**How to complete this task**
Once the line holding "The account below" is found in the listing below, write it out and each later line exactly, up to and including the one holding "- The term taken".

**Provided records**
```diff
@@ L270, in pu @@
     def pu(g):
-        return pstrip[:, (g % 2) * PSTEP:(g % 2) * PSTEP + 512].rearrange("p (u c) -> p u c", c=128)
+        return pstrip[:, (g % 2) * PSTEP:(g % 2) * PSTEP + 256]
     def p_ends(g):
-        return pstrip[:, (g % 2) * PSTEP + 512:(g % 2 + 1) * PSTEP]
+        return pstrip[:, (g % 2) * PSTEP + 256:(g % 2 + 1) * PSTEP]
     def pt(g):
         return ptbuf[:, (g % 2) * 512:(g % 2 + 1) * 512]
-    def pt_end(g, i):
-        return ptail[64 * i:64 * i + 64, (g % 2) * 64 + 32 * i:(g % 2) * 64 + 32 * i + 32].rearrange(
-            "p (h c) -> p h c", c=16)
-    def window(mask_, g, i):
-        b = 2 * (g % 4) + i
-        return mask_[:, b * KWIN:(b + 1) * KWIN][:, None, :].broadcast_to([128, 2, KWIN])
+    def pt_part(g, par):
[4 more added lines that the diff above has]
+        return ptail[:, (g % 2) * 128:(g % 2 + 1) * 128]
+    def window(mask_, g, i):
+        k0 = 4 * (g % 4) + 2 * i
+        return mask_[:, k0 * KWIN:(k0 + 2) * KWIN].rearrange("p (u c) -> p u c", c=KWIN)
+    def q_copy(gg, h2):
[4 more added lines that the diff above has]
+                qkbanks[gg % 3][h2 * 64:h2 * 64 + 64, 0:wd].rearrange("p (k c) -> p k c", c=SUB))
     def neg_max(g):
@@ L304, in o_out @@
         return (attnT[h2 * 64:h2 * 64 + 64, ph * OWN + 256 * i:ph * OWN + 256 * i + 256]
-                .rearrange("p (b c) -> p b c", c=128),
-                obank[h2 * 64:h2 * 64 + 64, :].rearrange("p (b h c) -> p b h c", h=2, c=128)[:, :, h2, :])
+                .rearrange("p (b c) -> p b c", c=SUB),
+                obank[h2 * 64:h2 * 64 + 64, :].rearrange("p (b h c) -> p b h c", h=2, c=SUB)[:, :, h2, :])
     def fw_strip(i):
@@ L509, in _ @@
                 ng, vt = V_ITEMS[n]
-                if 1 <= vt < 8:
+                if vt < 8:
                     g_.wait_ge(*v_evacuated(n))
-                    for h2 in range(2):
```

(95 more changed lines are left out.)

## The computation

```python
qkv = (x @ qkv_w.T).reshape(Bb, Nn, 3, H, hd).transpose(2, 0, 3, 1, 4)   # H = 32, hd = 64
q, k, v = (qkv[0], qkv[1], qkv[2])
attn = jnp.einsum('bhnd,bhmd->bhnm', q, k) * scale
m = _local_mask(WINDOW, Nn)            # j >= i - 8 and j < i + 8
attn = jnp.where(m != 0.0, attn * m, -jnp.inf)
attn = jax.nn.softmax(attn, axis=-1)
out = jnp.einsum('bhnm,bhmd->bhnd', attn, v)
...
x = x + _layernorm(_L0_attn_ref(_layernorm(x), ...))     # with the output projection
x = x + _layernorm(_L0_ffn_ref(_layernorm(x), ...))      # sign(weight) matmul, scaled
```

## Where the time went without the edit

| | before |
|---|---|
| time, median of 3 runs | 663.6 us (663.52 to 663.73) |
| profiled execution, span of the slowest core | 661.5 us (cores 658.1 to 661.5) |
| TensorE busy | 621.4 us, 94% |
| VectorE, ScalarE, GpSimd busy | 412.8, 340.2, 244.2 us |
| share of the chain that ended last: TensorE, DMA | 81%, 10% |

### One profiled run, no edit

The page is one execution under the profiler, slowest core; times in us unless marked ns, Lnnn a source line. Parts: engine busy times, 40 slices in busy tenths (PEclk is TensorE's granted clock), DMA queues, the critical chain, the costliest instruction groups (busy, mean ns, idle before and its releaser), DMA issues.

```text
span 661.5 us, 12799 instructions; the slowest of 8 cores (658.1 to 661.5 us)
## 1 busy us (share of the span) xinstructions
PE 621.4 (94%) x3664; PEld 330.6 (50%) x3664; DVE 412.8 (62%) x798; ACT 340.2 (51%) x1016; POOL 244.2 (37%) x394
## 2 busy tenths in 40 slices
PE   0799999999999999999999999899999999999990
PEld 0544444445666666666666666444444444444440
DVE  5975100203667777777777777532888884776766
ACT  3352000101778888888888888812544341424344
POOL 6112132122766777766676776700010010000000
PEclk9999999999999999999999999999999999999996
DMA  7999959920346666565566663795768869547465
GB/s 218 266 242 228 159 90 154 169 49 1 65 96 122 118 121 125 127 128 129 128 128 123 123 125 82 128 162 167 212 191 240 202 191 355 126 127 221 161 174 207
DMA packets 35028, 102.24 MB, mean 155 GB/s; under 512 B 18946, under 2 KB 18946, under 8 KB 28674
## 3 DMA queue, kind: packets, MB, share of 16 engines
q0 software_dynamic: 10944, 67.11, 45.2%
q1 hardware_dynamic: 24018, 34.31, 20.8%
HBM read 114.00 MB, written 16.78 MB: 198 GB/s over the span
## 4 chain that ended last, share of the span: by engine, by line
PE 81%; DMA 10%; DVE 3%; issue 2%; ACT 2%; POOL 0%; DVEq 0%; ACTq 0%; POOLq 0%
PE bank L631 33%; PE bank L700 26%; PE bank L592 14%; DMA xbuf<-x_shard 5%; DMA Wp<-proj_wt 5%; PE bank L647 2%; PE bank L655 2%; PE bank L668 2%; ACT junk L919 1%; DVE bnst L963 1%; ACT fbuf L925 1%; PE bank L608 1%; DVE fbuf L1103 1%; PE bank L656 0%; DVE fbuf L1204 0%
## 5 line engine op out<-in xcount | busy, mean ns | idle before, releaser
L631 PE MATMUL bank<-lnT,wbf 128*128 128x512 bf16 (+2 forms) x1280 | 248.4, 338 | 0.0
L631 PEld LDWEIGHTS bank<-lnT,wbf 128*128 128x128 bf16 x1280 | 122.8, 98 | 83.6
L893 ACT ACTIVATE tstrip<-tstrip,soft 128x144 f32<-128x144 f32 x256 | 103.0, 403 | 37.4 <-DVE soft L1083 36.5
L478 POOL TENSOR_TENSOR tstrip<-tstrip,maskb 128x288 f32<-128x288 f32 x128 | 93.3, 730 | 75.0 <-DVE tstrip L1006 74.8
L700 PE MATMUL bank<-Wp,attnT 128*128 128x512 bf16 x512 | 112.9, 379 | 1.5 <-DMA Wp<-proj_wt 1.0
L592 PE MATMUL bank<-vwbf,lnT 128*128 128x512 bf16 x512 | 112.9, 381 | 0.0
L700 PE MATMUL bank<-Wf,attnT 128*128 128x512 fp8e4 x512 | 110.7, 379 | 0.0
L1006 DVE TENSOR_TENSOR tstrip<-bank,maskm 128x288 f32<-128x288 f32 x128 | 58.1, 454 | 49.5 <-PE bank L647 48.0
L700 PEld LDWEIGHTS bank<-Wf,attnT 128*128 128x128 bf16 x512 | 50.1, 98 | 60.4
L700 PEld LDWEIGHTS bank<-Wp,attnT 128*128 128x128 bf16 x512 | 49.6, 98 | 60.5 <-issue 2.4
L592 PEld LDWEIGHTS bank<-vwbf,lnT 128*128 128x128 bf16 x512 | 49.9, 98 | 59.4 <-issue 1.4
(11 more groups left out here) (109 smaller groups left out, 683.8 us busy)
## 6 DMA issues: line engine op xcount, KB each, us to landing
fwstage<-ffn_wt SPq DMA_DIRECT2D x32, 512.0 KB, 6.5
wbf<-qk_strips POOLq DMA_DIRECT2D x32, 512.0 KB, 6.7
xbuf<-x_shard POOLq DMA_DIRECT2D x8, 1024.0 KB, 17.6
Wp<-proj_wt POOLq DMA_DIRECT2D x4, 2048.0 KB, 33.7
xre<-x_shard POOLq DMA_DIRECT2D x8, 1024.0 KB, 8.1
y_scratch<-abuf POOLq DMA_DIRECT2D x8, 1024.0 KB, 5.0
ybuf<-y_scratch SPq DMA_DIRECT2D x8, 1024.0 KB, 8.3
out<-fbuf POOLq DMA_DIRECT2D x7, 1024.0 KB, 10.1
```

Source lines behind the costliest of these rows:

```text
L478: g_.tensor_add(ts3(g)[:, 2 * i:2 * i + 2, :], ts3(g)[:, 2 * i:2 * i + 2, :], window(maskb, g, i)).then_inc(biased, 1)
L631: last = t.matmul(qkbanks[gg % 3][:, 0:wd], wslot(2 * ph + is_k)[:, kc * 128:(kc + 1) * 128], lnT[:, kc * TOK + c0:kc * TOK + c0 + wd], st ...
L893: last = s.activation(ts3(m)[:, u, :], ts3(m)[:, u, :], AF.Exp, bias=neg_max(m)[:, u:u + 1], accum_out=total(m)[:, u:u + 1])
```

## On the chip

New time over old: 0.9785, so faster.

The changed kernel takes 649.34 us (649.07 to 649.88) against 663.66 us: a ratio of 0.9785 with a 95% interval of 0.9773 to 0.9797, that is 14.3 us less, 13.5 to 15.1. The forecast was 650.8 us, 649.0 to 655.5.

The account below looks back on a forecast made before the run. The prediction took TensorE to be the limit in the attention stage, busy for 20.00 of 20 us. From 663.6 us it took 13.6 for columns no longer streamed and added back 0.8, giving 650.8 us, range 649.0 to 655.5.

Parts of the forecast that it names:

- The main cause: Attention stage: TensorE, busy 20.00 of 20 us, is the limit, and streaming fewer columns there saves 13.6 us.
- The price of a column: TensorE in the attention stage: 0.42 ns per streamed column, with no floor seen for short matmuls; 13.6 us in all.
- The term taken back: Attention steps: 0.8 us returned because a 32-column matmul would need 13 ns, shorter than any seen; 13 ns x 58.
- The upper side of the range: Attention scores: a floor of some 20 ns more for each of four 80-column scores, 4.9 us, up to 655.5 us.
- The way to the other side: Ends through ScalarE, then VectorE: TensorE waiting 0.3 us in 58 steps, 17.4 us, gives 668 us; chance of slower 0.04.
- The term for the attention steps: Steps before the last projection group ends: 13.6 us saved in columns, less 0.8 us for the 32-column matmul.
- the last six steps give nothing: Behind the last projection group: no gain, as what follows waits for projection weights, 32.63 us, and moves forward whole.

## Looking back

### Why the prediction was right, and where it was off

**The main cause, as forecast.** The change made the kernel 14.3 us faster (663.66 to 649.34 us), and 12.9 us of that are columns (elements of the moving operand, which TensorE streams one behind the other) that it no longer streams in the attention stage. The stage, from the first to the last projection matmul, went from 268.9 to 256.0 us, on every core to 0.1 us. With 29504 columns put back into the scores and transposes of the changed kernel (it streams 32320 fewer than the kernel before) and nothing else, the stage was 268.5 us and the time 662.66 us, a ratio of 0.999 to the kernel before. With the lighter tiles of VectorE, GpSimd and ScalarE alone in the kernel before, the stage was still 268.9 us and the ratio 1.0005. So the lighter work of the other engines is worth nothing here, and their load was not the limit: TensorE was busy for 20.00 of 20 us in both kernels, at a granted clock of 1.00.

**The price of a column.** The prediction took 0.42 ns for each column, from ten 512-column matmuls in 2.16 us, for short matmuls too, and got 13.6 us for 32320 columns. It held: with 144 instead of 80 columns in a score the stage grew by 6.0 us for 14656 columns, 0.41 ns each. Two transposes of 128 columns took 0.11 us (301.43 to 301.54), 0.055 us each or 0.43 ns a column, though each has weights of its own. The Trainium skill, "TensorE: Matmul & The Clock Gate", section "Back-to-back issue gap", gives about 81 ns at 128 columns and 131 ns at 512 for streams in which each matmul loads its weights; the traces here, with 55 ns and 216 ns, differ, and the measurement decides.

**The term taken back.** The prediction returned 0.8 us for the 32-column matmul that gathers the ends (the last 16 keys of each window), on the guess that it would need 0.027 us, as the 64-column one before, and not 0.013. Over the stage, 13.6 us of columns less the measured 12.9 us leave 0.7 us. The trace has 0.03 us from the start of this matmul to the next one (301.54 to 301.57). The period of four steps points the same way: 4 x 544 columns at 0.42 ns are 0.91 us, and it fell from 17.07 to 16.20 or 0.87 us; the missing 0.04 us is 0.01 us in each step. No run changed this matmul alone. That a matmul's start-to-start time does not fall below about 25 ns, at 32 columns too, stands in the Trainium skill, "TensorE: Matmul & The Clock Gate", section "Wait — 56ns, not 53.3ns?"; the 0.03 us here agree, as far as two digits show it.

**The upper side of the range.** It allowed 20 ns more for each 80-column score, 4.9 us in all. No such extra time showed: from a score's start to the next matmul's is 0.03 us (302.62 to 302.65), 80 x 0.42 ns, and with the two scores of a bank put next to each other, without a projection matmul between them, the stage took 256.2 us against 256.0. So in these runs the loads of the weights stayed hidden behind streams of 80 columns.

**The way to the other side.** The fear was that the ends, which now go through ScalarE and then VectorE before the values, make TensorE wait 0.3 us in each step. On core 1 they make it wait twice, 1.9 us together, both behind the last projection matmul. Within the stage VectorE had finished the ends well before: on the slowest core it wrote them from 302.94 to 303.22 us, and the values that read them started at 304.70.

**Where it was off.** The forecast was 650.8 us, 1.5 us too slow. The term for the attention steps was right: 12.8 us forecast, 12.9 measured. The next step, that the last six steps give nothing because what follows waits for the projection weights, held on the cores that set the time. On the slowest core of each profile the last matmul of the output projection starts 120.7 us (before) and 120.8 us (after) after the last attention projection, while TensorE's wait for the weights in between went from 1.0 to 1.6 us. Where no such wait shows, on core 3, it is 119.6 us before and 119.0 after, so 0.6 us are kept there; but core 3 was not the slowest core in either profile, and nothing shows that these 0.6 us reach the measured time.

**Your response**
The account below looks back on a forecast made before the run. The prediction took TensorE to be the limit in the attention stage, busy for 20.00 of 20 us. From 663.6 us it took 13.6 for columns no longer streamed and added back 0.8, giving 650.8 us, range 649.0 to 655.5.

Parts of the forecast that it names:

- The main cause: Attention stage: TensorE, busy 20.00 of 20 us, is the limit, and streaming fewer columns there saves 13.6 us.
- The price of a column: TensorE in the attention stage: 0.42 ns per streamed column, with no floor seen for short matmuls; 13.6 us in all.
- The term taken back: Attention steps: 0.8 us returned because a 32-column matmul would need 13 ns, shorter than any seen; 13 ns x 58.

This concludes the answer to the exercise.